Deirdre Moloney, a fellow at the Woodrow Wilson International Center for Scholars in Washington D.C. in 2007-2008, will speak on "Differential Regulation: Female Immigrants and Immigration Policy in the Early 20th-Century United States". This lecture addresses the ways in which unmarried women entering the United States in the late nineteenth and early twentieth centuries were scrutinized at the borders based on notions of race, economic dependency, and sexual behavior. She also demonstrates that the regulation of prostitution among immigrants along the Mexican border differed from the regulation of European immigrant prostitutes in New York. This talk is drawn from her current book-in-progress, "National Insecurities: U.S. Immigrants and Deportation Policy Since 1882." This talk is sponsored by the Tenneco Lecture Series, UH History Department, Rockwell Pavilion in the M.D. Anderson Library (http://www.uh.edu/campus_map/buildings/L.php ) on March 31 at 4 p.m. A reception follows. Please contact Landon Storrs, lstorrs@uh.edu, with questions. This lecture is sponsored by the UH History Department, UH Women's Studies, and the Tenneco Lecture Series.

Paul Sutter of the University of Georgia will discuss "Let Us Now Please Famous Gullies: Georgia's 'Little Grand Canyon' and Conservation in the South" on April 10, 2008. Dr. Sutter has published numerous scholarly and popular articles on the wilderness movement and the southerne environment. One commentator noted that his book, Driven Wild: How the Fight Against Automobiles Launched the Wilderness Movement (2002), is "an important and much-needed book capturing the social, cultural and intellectual milieu at the dawn of the organized wilderness movement in the United States." The Tenneco Lecture Series also sponsor this talk. Dr. Sutter's talk will be held in Agnes Arnold 520 from 4:00-5:30 p.m.

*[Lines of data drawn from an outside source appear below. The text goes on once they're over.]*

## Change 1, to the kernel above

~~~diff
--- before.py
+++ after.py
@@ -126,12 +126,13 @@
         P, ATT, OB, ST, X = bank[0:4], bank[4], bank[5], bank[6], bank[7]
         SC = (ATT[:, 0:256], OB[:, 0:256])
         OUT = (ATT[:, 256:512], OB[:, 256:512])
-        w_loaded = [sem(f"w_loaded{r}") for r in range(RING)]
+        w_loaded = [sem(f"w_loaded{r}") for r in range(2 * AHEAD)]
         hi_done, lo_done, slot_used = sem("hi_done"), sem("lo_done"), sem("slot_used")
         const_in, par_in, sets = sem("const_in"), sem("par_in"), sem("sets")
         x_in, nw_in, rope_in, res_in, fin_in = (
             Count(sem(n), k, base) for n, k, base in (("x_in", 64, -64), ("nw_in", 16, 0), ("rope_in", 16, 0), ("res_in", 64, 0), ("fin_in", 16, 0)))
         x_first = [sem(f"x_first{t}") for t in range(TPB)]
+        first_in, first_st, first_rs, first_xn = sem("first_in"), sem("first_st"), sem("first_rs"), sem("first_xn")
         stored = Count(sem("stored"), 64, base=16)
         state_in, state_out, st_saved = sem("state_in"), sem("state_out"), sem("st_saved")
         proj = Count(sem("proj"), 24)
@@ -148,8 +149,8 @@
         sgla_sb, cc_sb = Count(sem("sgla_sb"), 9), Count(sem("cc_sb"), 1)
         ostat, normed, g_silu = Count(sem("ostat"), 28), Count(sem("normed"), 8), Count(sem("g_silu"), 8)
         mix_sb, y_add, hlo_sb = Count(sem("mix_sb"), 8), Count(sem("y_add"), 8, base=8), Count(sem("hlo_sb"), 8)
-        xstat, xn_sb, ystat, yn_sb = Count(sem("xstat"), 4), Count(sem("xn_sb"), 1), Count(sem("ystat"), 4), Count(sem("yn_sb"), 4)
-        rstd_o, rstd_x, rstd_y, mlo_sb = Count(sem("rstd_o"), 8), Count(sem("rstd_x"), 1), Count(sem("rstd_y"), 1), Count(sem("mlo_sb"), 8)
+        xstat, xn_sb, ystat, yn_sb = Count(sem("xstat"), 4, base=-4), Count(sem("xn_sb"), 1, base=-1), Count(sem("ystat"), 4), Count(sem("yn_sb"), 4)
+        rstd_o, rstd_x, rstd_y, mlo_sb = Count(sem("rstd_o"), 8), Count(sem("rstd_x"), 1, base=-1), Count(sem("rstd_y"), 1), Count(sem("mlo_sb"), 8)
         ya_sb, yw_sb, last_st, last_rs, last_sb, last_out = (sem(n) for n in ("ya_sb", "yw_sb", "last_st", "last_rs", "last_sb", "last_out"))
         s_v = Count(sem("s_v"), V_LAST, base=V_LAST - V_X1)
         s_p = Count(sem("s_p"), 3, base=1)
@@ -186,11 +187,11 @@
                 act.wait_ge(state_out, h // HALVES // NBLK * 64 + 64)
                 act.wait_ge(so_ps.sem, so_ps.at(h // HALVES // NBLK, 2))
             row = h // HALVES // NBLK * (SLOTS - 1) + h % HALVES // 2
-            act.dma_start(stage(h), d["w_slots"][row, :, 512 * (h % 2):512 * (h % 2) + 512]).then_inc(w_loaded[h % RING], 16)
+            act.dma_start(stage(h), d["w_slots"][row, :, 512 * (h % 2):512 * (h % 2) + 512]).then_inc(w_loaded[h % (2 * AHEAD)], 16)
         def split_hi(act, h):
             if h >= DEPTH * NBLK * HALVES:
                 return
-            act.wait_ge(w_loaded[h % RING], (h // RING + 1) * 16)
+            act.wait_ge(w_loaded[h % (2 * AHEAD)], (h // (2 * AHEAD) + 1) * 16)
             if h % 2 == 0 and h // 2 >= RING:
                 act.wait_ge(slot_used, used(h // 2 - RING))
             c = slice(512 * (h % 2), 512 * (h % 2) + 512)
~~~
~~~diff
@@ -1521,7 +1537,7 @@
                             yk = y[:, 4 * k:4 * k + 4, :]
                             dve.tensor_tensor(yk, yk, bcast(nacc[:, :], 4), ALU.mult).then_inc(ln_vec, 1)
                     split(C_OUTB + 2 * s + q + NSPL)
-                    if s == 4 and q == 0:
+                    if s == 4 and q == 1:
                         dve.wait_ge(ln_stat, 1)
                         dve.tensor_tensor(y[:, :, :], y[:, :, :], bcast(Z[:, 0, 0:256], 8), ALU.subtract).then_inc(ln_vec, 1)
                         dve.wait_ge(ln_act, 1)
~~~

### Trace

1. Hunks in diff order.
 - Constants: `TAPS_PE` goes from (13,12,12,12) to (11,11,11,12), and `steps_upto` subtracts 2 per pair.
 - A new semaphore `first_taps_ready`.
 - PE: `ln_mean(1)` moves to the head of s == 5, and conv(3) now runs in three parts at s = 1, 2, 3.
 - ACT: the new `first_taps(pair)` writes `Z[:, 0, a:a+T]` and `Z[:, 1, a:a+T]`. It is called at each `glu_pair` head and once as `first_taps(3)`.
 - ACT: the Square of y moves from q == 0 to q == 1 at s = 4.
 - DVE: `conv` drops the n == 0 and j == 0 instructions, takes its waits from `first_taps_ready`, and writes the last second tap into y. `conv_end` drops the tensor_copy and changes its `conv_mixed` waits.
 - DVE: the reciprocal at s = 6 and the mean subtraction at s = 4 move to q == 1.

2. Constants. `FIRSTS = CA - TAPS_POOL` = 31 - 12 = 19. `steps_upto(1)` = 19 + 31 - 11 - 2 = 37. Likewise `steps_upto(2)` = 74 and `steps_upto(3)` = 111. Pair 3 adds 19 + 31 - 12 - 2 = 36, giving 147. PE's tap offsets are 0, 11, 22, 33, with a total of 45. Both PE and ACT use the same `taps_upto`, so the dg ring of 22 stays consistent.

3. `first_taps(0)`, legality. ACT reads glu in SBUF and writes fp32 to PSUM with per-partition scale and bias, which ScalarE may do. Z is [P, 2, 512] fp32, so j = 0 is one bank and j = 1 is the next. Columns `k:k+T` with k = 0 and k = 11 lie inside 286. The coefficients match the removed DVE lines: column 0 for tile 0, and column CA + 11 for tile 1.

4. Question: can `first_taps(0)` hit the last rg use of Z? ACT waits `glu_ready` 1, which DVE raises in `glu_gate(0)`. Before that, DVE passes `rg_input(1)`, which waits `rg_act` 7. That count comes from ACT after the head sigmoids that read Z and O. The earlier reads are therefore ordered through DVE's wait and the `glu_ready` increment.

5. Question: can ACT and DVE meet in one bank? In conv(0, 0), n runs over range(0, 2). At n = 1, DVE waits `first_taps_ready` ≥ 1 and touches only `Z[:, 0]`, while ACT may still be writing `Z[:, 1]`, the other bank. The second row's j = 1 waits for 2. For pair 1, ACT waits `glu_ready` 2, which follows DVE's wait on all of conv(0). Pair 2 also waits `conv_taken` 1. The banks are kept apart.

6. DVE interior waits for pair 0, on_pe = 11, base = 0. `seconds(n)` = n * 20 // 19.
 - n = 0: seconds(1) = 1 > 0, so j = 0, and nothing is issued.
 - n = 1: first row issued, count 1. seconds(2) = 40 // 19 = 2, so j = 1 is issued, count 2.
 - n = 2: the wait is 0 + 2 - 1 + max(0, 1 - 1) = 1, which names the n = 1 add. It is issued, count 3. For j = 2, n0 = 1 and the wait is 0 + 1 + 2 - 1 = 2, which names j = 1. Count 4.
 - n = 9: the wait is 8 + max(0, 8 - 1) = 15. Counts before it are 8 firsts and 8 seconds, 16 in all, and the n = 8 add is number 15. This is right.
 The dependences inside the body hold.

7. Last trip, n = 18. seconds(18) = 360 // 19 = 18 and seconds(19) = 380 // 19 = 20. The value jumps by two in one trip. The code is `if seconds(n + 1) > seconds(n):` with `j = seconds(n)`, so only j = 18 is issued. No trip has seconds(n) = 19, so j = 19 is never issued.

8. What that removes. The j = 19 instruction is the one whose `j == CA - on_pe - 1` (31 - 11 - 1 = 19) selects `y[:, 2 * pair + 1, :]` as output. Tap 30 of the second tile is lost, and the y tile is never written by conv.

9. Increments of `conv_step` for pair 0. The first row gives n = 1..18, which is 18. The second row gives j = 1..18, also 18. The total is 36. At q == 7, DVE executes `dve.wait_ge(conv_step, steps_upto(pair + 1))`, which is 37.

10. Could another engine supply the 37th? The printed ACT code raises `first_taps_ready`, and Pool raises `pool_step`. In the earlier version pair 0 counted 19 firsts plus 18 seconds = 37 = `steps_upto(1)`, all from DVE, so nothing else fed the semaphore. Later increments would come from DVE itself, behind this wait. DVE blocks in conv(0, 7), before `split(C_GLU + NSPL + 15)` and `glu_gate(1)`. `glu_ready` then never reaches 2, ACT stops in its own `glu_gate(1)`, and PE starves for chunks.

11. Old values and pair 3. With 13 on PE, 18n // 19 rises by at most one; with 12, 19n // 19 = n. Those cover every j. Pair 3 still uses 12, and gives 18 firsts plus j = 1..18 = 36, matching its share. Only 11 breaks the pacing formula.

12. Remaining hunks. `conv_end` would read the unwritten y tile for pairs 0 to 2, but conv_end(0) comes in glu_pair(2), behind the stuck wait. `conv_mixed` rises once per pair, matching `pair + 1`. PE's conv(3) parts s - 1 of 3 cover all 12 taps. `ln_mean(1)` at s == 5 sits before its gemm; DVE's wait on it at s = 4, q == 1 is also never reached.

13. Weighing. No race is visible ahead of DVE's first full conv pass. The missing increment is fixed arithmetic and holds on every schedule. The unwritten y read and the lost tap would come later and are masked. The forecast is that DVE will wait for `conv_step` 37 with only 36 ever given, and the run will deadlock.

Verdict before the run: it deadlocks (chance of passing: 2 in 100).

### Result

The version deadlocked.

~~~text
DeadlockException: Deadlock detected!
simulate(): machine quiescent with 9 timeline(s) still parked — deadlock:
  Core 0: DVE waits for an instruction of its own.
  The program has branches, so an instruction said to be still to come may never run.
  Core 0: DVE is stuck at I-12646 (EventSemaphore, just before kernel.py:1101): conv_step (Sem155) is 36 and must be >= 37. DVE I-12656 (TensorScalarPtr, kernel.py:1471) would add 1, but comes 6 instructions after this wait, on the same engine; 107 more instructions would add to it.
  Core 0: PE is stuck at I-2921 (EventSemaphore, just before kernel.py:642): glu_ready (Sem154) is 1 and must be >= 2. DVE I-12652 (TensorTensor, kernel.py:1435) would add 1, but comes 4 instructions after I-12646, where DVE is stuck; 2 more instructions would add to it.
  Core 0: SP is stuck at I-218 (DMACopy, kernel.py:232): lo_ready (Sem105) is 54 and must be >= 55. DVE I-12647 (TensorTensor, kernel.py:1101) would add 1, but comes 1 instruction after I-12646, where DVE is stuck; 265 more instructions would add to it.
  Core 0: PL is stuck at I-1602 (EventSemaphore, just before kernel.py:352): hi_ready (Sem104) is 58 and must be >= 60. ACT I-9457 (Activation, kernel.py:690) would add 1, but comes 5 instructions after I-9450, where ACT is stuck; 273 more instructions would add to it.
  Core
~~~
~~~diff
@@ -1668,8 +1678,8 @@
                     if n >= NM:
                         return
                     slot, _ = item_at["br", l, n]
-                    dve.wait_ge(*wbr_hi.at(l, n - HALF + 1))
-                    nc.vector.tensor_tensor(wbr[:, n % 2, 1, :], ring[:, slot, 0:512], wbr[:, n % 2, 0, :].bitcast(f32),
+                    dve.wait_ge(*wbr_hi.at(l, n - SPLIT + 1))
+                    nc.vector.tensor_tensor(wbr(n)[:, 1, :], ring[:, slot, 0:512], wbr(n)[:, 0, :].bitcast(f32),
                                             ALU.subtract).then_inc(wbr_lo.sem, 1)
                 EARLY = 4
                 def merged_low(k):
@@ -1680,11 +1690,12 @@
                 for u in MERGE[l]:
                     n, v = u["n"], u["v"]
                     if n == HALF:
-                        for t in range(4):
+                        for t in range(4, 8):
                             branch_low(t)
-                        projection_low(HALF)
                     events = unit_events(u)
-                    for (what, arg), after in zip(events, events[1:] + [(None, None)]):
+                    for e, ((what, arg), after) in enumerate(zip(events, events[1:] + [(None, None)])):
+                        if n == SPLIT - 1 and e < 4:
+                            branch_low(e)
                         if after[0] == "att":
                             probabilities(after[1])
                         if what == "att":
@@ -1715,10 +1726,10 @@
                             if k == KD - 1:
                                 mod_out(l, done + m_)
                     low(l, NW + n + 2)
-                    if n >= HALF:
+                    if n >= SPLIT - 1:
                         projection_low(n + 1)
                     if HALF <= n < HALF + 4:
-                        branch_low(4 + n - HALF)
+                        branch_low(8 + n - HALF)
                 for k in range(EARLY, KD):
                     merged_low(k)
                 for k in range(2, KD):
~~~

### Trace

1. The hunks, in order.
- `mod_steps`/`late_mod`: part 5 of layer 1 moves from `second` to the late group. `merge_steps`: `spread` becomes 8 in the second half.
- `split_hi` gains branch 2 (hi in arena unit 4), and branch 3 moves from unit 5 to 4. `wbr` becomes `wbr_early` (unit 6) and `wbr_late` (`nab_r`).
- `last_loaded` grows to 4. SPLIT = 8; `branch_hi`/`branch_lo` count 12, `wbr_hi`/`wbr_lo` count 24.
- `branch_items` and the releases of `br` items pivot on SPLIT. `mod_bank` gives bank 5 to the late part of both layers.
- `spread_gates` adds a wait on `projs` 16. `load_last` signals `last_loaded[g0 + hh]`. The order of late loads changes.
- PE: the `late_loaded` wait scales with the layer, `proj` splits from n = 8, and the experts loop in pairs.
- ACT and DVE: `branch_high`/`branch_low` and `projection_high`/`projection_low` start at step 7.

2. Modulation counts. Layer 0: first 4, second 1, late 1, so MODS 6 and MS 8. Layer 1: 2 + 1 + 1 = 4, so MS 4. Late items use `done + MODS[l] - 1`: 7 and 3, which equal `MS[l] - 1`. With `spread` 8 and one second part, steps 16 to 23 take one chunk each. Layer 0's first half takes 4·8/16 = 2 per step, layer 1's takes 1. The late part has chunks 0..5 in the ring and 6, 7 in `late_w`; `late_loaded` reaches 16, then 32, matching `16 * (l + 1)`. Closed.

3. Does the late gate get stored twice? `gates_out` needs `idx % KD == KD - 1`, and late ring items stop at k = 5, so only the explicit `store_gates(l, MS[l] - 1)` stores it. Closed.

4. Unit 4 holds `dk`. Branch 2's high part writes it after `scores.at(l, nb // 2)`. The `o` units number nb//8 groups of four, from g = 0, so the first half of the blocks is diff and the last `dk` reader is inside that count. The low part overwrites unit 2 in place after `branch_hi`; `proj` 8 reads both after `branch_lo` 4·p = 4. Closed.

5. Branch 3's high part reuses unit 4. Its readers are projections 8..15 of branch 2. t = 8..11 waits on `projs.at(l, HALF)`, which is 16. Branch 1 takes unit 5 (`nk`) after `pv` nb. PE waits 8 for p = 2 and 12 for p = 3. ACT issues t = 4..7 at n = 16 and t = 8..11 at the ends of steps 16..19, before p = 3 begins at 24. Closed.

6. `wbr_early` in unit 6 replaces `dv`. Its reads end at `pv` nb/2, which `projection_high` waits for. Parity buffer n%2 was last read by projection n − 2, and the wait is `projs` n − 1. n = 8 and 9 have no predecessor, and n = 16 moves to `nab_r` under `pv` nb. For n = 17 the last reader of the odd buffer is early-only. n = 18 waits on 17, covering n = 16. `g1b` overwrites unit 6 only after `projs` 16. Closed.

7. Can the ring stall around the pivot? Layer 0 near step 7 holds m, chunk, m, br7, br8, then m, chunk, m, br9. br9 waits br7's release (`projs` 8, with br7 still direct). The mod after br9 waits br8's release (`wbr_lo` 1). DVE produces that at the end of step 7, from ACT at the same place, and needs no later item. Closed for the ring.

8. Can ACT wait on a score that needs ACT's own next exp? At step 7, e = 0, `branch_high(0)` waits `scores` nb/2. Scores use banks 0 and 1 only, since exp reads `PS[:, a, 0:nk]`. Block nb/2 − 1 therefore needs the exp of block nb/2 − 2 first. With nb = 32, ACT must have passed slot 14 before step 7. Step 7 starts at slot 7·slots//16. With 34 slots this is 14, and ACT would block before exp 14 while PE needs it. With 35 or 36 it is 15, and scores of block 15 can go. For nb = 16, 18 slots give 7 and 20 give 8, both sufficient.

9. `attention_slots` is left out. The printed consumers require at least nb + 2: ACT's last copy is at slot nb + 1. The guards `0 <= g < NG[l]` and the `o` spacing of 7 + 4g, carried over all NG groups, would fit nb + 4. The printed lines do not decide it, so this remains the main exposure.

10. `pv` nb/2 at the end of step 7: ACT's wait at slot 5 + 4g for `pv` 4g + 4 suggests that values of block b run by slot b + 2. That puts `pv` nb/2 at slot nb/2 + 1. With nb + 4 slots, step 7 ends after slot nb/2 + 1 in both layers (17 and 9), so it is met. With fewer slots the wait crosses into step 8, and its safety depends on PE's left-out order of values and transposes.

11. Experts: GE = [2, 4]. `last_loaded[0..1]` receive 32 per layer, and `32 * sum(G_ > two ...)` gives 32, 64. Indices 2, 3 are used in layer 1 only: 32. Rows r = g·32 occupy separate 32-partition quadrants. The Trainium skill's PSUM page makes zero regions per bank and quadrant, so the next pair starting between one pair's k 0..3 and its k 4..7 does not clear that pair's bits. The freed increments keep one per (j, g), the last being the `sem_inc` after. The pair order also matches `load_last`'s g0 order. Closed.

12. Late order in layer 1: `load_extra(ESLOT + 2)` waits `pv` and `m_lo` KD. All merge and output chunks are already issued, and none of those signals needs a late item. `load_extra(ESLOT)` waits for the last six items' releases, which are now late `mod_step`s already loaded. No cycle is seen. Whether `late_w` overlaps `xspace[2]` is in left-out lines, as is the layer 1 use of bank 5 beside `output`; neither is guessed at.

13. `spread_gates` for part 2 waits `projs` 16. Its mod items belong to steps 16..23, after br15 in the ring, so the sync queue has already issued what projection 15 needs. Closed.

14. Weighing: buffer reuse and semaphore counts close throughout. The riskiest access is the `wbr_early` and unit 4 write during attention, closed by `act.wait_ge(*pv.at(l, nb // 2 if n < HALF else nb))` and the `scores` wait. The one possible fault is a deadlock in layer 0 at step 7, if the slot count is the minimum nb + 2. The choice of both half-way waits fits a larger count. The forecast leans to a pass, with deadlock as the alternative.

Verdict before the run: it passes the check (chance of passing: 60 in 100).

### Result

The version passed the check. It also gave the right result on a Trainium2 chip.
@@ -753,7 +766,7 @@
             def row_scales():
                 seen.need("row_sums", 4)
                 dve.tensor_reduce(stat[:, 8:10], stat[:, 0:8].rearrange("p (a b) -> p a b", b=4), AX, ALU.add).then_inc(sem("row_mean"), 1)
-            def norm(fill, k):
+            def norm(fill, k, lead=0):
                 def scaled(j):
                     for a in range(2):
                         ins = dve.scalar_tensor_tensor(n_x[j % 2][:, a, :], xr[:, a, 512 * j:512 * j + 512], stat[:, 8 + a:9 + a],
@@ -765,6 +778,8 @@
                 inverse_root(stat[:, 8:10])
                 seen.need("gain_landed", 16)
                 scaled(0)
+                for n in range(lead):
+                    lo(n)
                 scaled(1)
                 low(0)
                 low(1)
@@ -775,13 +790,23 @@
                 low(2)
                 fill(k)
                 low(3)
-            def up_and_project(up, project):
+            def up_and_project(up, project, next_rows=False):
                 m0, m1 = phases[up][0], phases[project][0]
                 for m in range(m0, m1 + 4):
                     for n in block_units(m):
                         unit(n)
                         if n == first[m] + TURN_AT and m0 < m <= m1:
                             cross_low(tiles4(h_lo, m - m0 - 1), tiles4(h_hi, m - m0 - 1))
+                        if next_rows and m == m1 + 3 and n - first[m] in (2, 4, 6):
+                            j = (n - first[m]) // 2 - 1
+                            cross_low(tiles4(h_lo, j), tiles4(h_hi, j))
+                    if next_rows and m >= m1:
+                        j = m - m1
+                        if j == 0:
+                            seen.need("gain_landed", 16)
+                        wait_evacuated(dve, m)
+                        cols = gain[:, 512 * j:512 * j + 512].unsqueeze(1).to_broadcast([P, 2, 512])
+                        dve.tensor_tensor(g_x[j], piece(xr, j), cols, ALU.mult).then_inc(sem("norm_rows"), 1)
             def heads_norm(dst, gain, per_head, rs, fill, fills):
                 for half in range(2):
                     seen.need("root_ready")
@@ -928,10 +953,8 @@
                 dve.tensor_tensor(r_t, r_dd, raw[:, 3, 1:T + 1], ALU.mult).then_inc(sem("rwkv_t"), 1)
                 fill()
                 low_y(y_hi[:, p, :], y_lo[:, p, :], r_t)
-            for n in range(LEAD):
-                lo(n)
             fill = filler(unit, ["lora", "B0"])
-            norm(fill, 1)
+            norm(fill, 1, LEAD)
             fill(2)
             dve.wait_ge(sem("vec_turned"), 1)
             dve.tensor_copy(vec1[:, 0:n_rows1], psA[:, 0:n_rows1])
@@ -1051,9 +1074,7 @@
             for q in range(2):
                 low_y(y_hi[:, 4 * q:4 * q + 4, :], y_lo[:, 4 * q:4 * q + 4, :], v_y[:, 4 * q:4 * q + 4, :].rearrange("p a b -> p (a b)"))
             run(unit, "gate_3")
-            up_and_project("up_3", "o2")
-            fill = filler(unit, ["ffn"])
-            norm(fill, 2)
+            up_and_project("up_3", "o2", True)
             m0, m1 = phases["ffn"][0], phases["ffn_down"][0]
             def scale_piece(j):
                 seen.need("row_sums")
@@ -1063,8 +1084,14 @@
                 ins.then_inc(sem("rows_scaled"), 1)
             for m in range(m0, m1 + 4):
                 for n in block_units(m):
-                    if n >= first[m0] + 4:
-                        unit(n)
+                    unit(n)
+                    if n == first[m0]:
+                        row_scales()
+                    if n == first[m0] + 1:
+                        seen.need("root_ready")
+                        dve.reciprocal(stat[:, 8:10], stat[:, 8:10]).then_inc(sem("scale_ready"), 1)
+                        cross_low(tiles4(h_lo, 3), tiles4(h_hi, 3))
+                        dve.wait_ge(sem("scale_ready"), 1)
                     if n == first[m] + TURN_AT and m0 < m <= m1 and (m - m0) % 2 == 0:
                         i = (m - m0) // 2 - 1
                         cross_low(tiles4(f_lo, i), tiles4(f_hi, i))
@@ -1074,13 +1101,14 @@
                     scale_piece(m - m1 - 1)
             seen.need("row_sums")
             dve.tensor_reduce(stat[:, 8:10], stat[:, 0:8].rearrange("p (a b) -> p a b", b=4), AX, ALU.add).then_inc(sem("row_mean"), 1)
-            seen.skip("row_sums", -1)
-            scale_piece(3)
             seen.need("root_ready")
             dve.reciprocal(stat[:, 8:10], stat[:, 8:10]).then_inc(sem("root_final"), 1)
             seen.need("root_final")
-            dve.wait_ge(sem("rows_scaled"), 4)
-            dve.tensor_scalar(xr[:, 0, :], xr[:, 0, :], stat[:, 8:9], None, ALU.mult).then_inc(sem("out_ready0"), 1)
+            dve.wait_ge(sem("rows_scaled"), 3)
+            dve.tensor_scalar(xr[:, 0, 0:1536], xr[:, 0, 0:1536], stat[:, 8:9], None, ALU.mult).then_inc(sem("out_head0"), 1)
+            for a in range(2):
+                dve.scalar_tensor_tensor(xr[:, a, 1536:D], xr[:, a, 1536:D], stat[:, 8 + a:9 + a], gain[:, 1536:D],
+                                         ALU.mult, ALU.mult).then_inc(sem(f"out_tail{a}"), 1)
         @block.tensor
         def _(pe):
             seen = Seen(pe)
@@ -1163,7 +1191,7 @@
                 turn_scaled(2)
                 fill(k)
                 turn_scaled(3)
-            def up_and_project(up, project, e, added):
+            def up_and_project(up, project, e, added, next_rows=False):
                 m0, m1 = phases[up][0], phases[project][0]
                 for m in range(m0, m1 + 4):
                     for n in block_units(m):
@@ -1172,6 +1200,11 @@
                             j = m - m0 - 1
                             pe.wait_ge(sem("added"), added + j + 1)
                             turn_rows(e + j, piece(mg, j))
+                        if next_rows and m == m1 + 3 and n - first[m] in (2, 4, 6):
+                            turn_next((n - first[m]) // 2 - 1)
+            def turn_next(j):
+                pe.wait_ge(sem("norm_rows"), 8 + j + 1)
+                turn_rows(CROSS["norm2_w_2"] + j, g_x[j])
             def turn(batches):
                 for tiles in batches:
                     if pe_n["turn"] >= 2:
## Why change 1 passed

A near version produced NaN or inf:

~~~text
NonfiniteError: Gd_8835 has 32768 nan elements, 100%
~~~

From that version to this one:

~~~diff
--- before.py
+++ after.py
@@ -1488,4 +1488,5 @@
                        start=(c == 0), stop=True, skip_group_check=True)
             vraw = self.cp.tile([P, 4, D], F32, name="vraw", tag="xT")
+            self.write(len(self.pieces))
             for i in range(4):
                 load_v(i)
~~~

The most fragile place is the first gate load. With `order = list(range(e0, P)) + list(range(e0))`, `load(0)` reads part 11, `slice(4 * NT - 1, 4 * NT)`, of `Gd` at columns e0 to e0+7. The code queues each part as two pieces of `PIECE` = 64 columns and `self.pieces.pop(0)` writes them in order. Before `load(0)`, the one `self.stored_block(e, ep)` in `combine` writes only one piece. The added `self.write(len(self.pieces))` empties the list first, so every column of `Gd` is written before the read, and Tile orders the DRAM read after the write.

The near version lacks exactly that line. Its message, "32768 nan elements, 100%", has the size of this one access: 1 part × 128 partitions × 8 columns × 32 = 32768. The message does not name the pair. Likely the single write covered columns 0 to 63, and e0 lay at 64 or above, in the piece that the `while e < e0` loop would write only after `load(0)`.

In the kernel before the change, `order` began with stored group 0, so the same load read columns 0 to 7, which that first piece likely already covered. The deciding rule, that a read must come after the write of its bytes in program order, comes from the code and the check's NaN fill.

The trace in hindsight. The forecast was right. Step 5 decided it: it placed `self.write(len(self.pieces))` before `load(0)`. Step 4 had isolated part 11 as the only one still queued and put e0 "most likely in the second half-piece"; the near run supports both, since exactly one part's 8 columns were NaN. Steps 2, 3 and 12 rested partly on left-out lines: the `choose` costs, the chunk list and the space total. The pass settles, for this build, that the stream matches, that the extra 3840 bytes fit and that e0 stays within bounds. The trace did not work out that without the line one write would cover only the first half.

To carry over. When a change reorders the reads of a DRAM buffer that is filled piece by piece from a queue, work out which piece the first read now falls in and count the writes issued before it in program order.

On April 22, the UH Department of History and the Tenneco Lecture Series welcomes Sterling Evans, a specialist in Latin American history and environmental history from Brandon University. Dr. Evans will speak about "Nothing New About NAFTA: The History of Commodities and Interconnections in Mexico, the United States, and Canada." Evans is the author of The Green Republic: A Conservation History of Costa Rica (1999) and Bound in Twine: Transnational: The History and Ecology of the Henequen-Wheat Complex for Mexico and the American and Canadian Plains, 188-1950 (2007). He also is the editor of The Borderlands of the American and Canadian Wests: Essays on Regional History of the 49th Parallel (2006). The talk will be in Agnes Arnold 520 at 4 p.m.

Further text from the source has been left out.